In this year of air crashes, American Airlines has suffered aviation's worst collision with public trust. It is paying the Federal Aviation Administration a record fine of $1.5 million in civil penalties for "maintenance-related violations."
The airline was cited for flying a plane last May that was "unairworthy." In April, an American plane over New Mexico had an engine fall off. It was hit by a piece of ice that had formed from the water of an unrepaired leaky toilet. On another plane, a tire and wheel fell off on the runway. Someone had not installed a retainer lock pin after a tire change. Problems with wings, landing gears, takeoff controls and the use of plastic parts rather than the required metal ones were among the other violations covered by the $1.5 million fine.
American Airlines, which in its current campaign promotes itself as "something special in the air," is flying away from the fine as if it were a mere bump from an air pocket. A company spokesman in Dallas reports that no one has been fired. He was unable to provide the names of those responsible for the maintenance breakdowns. It was not individual people who were involved, he said, but "management systems." Under this general absolution, we are asked to believe that no living, breathing humans were responsible for designing and maintaining the planes. Nor was it the failure of any live human employes to fix the leaky toilet that caused the engine to fly off over New Mexico. That was "a design malfunction."

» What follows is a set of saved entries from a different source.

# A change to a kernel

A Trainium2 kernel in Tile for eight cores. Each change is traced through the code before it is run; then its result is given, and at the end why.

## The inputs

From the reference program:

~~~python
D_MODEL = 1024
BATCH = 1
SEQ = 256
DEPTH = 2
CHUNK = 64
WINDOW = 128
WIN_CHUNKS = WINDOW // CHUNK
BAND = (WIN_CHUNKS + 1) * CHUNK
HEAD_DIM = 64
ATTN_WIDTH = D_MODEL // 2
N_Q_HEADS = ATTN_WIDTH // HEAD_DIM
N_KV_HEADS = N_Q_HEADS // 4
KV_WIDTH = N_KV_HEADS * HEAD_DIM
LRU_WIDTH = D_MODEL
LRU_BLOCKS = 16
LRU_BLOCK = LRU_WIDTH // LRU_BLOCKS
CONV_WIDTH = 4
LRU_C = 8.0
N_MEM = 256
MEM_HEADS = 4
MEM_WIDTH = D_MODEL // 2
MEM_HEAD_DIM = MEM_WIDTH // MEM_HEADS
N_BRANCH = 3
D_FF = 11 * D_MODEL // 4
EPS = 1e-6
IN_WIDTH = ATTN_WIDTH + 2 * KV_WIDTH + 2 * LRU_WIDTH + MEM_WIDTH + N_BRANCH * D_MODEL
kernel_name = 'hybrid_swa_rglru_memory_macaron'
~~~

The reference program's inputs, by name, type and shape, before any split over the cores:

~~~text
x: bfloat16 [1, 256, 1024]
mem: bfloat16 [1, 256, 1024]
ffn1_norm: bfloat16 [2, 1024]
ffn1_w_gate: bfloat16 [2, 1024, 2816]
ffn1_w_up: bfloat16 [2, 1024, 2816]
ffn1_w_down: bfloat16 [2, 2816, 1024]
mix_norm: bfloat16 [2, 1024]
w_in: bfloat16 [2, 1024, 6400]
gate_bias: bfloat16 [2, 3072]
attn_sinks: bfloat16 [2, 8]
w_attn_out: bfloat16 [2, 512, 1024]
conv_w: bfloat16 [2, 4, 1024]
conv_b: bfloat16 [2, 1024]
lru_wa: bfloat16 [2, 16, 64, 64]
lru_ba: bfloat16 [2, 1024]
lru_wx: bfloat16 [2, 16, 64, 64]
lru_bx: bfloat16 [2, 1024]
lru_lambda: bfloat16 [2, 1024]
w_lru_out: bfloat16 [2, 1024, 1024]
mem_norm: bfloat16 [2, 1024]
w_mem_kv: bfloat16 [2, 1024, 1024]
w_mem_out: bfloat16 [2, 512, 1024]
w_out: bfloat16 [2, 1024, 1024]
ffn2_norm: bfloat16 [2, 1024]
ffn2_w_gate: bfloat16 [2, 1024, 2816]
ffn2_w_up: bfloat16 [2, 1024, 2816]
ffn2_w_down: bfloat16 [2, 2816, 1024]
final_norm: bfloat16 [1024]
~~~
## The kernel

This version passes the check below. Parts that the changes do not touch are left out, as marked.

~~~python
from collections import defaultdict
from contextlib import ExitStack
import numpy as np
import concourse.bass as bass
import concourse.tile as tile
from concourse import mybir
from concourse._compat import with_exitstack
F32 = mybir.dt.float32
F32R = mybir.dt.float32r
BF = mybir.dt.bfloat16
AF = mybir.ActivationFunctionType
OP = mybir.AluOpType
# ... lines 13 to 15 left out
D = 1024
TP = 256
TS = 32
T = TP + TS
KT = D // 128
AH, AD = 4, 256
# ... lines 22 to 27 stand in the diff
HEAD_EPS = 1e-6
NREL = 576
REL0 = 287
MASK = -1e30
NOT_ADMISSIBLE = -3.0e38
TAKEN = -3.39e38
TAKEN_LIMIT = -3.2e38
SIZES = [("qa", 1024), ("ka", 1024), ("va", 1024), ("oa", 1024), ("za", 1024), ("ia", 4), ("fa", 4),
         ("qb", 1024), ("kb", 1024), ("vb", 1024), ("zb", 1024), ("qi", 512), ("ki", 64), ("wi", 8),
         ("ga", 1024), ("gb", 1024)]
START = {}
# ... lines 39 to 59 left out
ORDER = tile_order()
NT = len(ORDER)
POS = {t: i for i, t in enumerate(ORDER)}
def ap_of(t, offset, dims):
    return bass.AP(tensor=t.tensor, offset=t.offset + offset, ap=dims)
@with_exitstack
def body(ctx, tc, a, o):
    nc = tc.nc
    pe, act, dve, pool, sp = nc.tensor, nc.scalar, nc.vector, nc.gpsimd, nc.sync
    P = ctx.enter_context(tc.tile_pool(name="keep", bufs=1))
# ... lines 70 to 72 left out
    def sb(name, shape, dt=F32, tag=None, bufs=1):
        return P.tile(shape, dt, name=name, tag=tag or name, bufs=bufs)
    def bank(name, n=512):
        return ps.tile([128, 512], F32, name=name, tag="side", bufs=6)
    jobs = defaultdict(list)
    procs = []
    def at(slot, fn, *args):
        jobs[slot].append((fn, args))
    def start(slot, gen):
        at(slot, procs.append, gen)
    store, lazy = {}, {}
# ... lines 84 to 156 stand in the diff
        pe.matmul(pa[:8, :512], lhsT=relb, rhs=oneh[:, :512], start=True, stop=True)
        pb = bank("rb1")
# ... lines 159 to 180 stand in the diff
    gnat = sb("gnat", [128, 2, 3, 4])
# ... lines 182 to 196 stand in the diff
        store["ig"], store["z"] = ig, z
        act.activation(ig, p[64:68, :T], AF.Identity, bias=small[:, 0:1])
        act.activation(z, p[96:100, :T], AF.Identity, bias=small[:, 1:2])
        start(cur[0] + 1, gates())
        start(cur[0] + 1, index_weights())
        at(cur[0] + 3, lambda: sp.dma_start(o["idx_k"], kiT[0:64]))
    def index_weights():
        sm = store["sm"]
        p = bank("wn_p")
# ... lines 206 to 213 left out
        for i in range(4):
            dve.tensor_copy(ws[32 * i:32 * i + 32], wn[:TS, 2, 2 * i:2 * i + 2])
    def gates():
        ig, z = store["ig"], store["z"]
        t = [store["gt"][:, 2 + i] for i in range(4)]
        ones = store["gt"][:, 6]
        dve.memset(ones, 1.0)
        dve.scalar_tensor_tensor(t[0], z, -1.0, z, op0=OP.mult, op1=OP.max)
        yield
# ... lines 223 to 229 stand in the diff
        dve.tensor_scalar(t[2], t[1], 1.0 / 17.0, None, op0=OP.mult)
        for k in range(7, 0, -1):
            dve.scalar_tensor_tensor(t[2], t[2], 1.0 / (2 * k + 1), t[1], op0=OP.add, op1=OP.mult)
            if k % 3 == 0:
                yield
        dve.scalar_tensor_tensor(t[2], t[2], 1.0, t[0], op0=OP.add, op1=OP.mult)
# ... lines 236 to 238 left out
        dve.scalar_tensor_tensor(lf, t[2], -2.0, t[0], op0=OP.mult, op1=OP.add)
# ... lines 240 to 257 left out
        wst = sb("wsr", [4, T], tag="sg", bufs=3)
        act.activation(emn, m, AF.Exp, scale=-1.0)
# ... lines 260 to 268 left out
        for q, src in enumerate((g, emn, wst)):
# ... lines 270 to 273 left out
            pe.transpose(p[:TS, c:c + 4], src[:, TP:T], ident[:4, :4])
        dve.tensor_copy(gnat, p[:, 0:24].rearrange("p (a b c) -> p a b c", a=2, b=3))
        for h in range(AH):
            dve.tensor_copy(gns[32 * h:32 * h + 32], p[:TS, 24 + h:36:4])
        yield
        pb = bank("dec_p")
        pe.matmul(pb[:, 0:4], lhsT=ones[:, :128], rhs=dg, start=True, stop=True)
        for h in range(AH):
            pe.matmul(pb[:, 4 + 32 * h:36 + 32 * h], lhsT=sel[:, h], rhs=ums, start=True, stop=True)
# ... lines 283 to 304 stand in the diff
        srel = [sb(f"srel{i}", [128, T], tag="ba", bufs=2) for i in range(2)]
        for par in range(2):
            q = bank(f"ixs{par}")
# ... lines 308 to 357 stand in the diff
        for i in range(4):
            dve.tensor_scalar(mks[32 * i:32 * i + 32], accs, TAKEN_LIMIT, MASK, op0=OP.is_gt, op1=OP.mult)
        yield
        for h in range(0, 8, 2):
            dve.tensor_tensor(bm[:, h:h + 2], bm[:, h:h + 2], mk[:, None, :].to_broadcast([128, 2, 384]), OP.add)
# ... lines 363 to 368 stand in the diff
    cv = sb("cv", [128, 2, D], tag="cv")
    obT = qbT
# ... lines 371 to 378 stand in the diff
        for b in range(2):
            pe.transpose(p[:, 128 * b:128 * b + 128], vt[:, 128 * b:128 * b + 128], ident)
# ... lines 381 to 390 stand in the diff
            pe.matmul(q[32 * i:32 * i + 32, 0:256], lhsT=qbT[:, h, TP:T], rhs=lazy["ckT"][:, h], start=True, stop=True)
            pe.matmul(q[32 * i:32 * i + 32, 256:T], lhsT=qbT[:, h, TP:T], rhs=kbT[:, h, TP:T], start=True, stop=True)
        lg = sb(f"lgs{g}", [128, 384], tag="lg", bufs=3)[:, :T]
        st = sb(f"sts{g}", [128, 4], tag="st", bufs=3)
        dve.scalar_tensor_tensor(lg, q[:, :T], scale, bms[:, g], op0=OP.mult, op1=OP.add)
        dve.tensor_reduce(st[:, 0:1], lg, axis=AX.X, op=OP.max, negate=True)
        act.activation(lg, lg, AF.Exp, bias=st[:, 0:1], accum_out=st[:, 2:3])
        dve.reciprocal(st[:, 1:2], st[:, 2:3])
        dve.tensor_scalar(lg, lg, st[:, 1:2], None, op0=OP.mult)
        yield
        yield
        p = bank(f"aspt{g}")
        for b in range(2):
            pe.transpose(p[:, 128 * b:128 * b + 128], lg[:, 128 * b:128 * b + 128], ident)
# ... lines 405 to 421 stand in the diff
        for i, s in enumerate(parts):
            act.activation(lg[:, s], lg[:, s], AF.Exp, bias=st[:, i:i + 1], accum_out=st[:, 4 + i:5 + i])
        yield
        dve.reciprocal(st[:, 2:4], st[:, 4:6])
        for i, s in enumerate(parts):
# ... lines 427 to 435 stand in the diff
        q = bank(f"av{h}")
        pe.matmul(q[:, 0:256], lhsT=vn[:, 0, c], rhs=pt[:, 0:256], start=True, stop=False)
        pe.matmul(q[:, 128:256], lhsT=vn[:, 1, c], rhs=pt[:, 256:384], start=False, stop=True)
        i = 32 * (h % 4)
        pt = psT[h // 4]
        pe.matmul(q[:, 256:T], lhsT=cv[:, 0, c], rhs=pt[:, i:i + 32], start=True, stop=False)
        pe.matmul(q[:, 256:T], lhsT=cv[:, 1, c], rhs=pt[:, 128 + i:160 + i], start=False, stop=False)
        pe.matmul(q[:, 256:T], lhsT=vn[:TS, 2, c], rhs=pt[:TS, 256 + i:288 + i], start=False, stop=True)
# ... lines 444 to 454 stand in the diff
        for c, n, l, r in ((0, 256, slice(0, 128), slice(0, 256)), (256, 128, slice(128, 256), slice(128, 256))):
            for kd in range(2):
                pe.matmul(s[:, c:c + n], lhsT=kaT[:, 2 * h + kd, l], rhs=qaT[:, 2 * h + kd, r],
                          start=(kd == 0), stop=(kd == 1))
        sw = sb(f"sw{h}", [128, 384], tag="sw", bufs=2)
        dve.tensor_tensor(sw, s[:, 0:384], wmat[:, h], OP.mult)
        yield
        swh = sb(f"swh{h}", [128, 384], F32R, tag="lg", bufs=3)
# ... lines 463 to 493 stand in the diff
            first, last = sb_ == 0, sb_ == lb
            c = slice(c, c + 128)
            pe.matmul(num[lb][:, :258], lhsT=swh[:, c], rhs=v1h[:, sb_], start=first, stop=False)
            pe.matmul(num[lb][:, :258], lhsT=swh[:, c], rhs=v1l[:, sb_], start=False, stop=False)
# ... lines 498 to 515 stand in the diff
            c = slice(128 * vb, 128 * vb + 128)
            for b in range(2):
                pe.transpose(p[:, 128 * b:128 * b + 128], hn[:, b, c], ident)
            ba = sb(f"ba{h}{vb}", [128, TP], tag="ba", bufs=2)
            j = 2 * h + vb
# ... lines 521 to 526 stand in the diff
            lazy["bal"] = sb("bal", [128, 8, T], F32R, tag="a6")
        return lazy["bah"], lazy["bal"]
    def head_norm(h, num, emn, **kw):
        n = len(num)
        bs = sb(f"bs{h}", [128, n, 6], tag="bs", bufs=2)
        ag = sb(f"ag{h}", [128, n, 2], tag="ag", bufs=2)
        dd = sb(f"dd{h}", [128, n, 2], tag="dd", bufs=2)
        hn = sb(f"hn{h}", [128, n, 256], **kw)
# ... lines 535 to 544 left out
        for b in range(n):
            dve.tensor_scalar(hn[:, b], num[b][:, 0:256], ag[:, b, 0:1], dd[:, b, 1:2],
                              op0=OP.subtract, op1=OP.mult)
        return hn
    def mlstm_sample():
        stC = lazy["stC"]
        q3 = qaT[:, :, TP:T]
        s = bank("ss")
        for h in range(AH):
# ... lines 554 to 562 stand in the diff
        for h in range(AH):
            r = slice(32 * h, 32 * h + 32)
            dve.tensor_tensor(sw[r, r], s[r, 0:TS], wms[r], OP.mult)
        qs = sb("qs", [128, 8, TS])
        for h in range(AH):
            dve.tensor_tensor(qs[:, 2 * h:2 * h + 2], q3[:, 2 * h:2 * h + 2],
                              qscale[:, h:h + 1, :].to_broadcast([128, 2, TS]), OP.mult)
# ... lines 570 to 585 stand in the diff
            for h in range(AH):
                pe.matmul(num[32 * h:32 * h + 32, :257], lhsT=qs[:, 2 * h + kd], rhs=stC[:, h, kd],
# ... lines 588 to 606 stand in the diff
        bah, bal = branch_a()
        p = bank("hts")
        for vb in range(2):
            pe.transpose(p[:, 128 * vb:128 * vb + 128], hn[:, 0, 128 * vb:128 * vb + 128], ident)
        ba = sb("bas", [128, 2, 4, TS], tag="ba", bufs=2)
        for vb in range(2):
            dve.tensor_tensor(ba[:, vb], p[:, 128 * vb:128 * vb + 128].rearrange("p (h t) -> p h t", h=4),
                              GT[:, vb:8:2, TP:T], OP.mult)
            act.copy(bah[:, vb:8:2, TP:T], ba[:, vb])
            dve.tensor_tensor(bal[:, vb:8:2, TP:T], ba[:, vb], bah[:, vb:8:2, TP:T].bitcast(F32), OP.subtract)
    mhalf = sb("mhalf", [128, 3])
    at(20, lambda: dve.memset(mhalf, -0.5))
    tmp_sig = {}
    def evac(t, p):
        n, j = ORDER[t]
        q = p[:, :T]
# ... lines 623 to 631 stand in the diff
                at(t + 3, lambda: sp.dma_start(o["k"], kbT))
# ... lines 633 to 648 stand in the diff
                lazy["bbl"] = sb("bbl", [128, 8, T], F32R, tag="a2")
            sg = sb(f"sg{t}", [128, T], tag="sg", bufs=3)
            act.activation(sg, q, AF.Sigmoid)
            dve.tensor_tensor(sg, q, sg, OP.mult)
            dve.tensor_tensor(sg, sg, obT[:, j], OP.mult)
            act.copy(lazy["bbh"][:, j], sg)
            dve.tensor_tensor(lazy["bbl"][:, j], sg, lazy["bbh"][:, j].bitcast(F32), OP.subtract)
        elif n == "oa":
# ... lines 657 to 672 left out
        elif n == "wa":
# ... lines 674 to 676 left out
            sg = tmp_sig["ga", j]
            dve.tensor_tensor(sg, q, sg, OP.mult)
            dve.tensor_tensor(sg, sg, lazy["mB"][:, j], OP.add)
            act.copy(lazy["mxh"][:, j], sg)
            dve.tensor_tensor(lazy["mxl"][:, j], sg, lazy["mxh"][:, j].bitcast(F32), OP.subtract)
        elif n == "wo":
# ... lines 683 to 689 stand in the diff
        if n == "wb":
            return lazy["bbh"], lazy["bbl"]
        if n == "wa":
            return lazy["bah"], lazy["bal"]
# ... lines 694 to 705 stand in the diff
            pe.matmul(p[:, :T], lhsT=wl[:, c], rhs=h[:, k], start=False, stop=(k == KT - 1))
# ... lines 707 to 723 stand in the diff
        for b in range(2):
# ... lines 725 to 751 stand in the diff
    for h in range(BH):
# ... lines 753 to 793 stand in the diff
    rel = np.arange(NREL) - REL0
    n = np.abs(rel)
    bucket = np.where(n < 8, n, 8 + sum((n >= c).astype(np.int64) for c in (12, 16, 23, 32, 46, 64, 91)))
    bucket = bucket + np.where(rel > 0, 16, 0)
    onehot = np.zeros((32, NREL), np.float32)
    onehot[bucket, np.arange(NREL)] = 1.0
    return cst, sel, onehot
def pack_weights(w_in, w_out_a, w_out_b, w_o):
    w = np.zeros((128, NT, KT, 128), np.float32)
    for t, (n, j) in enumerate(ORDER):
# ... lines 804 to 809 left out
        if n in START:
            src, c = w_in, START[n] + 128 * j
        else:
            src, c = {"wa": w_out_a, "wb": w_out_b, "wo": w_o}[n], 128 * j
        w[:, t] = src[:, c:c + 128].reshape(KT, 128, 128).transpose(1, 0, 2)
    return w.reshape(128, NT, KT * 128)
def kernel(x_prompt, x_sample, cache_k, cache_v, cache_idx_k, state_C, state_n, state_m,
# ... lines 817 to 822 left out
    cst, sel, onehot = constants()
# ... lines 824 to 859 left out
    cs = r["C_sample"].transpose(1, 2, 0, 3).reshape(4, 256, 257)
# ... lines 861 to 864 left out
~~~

This playing down of individual accountability is in line with the comparative puniness of the fine. The FAA has collected $1.5 million from a company that had operating revenues of $5.3 billion in 1984 and record profits of $234 million for the first half of 1985. Not a dime came out of the paychecks of the invisible managers.
The FAA has praised the airline for cooperating with the investigation, which is now closed. It says the airline is operating safely. American, which under the agreement did not admit the violations, says, "What the FAA has suggested needs to be done, we have done. In no case was safety ever compromised."
The compromising occurred elsewhere. The company expresses no public regret and -- with no firings -- apparently sees the loss of $1.5 million as no cause for shame. American is practiced in all this. In 1979 the FAA hit it for $500,000 -- the largest fine imposed to that time -- for alleged maintenance violations involving a crash in Chicago that killed 273 people. American paid "under protest."
With the noise of a jet engine -- or at least one that works -- American Airlines, the two-time record holder, denies that it has betrayed the public trust. In its defensiveness, the firm apparently wants the public to accept the idea that paying this latest fine is the way to enhance public trust. In 1984 some 34 million passengers placed their lives in the hands -- and wings -- of this company. How many would have done so had they known about what the airline gingerly calls "the deficiencies"? Or perhaps American has a secret motto, "Let the flier beware."
No remorse or public apology has been expressed by the company. Its officials speak of "disappointment" -- not in its own workers but in the FAA for imposing the fines. It's those nuisance regulators again. The extra disappointment is that this is the Reagan administration, the one that loudly promoted "regulatory relief."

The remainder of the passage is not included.